Bonus BioGroup Expands Prospective Product Line

Successful Proof-Of-Concept Preclinical Study on the Development of Large Vascularized Human Bone Graft

Bonus BioGroup announces today successful results of a preclinical feasibility study on developing a large single-unit vascularized (blood vessel-containing) live human bone graft that can be attached to patients’ large blood vessels by microsurgical suturing.


The vascularized bone graft is composed of a multicellular culture originating from fat tissue obtained from the patient and other biodegradable components. It is manufactured ex vivo (outside the human body) within one to four weeks, and is intended to encourage the incorporation of the graft with the host tissue by provision of improved blood flow and nutrients.

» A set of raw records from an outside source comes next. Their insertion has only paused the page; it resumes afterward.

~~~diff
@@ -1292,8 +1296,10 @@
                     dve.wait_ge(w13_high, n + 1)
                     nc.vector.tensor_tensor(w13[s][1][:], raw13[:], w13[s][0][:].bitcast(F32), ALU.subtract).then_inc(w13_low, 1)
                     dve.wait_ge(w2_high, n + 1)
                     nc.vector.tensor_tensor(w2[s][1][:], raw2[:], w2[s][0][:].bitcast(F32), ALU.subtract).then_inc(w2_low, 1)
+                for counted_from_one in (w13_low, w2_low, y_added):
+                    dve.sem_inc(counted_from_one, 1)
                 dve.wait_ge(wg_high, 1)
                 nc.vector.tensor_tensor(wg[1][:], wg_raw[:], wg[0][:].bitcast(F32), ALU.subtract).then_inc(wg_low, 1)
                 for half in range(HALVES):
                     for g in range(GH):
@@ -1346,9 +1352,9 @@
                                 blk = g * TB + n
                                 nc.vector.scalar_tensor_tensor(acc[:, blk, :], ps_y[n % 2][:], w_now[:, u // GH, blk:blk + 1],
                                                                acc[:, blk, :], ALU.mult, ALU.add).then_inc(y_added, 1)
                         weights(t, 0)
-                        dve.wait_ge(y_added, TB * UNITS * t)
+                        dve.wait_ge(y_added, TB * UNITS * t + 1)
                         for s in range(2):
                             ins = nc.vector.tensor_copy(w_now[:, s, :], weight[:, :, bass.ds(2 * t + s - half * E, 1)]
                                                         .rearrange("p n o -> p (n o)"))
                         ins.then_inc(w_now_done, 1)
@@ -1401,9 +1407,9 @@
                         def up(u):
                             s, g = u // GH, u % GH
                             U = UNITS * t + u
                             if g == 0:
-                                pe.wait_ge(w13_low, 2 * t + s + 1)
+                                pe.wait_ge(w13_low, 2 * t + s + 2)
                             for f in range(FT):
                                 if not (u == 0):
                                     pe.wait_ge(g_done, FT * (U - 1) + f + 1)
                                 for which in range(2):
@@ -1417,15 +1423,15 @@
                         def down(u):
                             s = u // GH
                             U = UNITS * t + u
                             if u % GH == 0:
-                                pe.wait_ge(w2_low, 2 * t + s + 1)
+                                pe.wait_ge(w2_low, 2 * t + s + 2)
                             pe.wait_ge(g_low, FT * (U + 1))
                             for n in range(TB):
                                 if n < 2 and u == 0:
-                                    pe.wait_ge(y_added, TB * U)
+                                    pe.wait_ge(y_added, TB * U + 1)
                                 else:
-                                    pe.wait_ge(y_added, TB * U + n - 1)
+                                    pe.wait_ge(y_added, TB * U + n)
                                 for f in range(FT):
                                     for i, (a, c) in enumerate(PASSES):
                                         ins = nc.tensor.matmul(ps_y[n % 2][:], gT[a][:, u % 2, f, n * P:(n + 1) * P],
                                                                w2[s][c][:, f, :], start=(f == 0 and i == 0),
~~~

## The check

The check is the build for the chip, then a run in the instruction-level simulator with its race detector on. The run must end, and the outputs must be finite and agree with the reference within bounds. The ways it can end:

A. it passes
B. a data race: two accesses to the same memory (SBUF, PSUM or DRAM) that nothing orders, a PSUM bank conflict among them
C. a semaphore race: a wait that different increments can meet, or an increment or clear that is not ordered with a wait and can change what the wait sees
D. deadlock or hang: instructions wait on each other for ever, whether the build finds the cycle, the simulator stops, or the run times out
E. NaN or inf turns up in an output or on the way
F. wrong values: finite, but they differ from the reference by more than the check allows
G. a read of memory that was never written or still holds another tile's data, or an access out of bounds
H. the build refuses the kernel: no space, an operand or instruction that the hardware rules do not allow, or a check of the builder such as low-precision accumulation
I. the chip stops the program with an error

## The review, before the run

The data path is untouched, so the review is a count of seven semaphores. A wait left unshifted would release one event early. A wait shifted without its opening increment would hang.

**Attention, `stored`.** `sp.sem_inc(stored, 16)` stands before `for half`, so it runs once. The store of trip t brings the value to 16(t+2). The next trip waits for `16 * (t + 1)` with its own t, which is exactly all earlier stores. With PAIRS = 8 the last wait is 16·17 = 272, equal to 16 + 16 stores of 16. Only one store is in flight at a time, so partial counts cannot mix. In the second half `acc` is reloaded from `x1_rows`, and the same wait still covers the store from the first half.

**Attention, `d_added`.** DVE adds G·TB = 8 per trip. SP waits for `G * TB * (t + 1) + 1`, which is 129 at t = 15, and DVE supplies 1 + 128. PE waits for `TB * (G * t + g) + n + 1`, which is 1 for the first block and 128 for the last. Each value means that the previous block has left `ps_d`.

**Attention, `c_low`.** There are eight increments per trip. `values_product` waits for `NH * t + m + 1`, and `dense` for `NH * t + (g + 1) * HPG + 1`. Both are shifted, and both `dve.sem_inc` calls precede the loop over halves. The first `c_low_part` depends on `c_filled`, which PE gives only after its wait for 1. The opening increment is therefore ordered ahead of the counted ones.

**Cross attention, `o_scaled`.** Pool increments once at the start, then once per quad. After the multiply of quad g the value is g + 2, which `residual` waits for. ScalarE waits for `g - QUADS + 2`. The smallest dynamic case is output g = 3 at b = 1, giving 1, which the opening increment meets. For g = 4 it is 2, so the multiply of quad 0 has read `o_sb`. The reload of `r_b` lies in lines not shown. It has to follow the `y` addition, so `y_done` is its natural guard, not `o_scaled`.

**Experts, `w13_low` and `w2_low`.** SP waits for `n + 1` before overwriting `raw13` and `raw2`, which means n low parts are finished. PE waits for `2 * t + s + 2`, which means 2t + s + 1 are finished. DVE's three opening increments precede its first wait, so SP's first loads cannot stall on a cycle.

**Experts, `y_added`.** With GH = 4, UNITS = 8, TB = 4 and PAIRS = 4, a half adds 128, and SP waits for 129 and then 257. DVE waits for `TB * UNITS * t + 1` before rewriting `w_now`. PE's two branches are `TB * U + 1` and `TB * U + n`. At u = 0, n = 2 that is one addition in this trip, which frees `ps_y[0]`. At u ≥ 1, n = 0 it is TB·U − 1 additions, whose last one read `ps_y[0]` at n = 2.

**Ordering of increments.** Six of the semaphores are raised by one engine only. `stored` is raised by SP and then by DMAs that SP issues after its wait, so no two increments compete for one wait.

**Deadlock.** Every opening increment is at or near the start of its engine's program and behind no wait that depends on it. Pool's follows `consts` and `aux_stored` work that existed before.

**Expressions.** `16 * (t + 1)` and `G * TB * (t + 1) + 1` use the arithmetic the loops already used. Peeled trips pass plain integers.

Over recent months, Bonus BioGroup performed a series of preclinical trials to evaluate the incorporation and performance of its manufactured blood vessels. Following anastomosis (surgical connection) of the artificial vessels to native vessels in an animal limb model, the newly anastomosed vessels displayed the desired biocompatible properties and maintained the animal’s normal motor activity. Follow-up revealed normal blood flow with no leakage at the anastomosis site. Next, the Company plans to evaluate the ability of its manufactured blood vessels to provide blood supply to large bone grafts upon transplantation and until the manufactured blood vessels are naturally absorbed and replaced by endogenous ones.


This study is inapplicable to clinical trials with the Company’s injectable bone graft, as the latter consists of a large number of micron-sized bone grafts and does not require attachment to a major blood vessel for integration with the existing bone tissue.


The study takes place at the Company’s R&D center in MATAM Advanced Technology Park in Haifa and at the Surgical Wing of the Western Galilee Medical Center in Nahariya. It was awarded a grant by the Chief Scientist of the National Authority for Innovation, who reviewed its first year activities and approved support for its second year. This support will not be contingent upon payment of royalties and will be provided in addition to the Chief Scientist’s support of the Company’s R&D program.

 

Bonus BioGroup holds exclusive global rights to develop, manufacture and market large vascularized human bone grafts based on the aforementioned study, against payment of royalties to Technion Research and Development Foundation and the research institute at a rate totaling less than 3% of this product’s sales revenue.


Bonus BioGroup has so far developed two types of human live autologous bone grafts, which share common features: both are manufactured ex vivo, are grown on biodegradable scaffold carriers, consist of various cell types isolated from the patient's own fat sample, and are three-dimensional. However, they differ from one another in size and consistency:
1. The single-unit live bone graft is predesigned in shape and size to precisely match the missing bone tissue;
2. The injectable single-unit live bone graft consists of thousands of micro-grafts which integrate into and augment the patient's natural bone tissue, albeit possible shape complexities of the injection site. The injectability of this graft and its ability to carry an unlimited number of micro-grafts facilitate the surgical intervention.


The injectable bone graft is transported from the Company's manufacturing facility to the medical center performing the transplantation in a ready-to-use syringe. The injectable modality may prove a great benefit to the medical system as well as to patients since the simplified intervention requires fewer medical staff and equipment and the rehabilitation process experienced by patients is significantly hastened.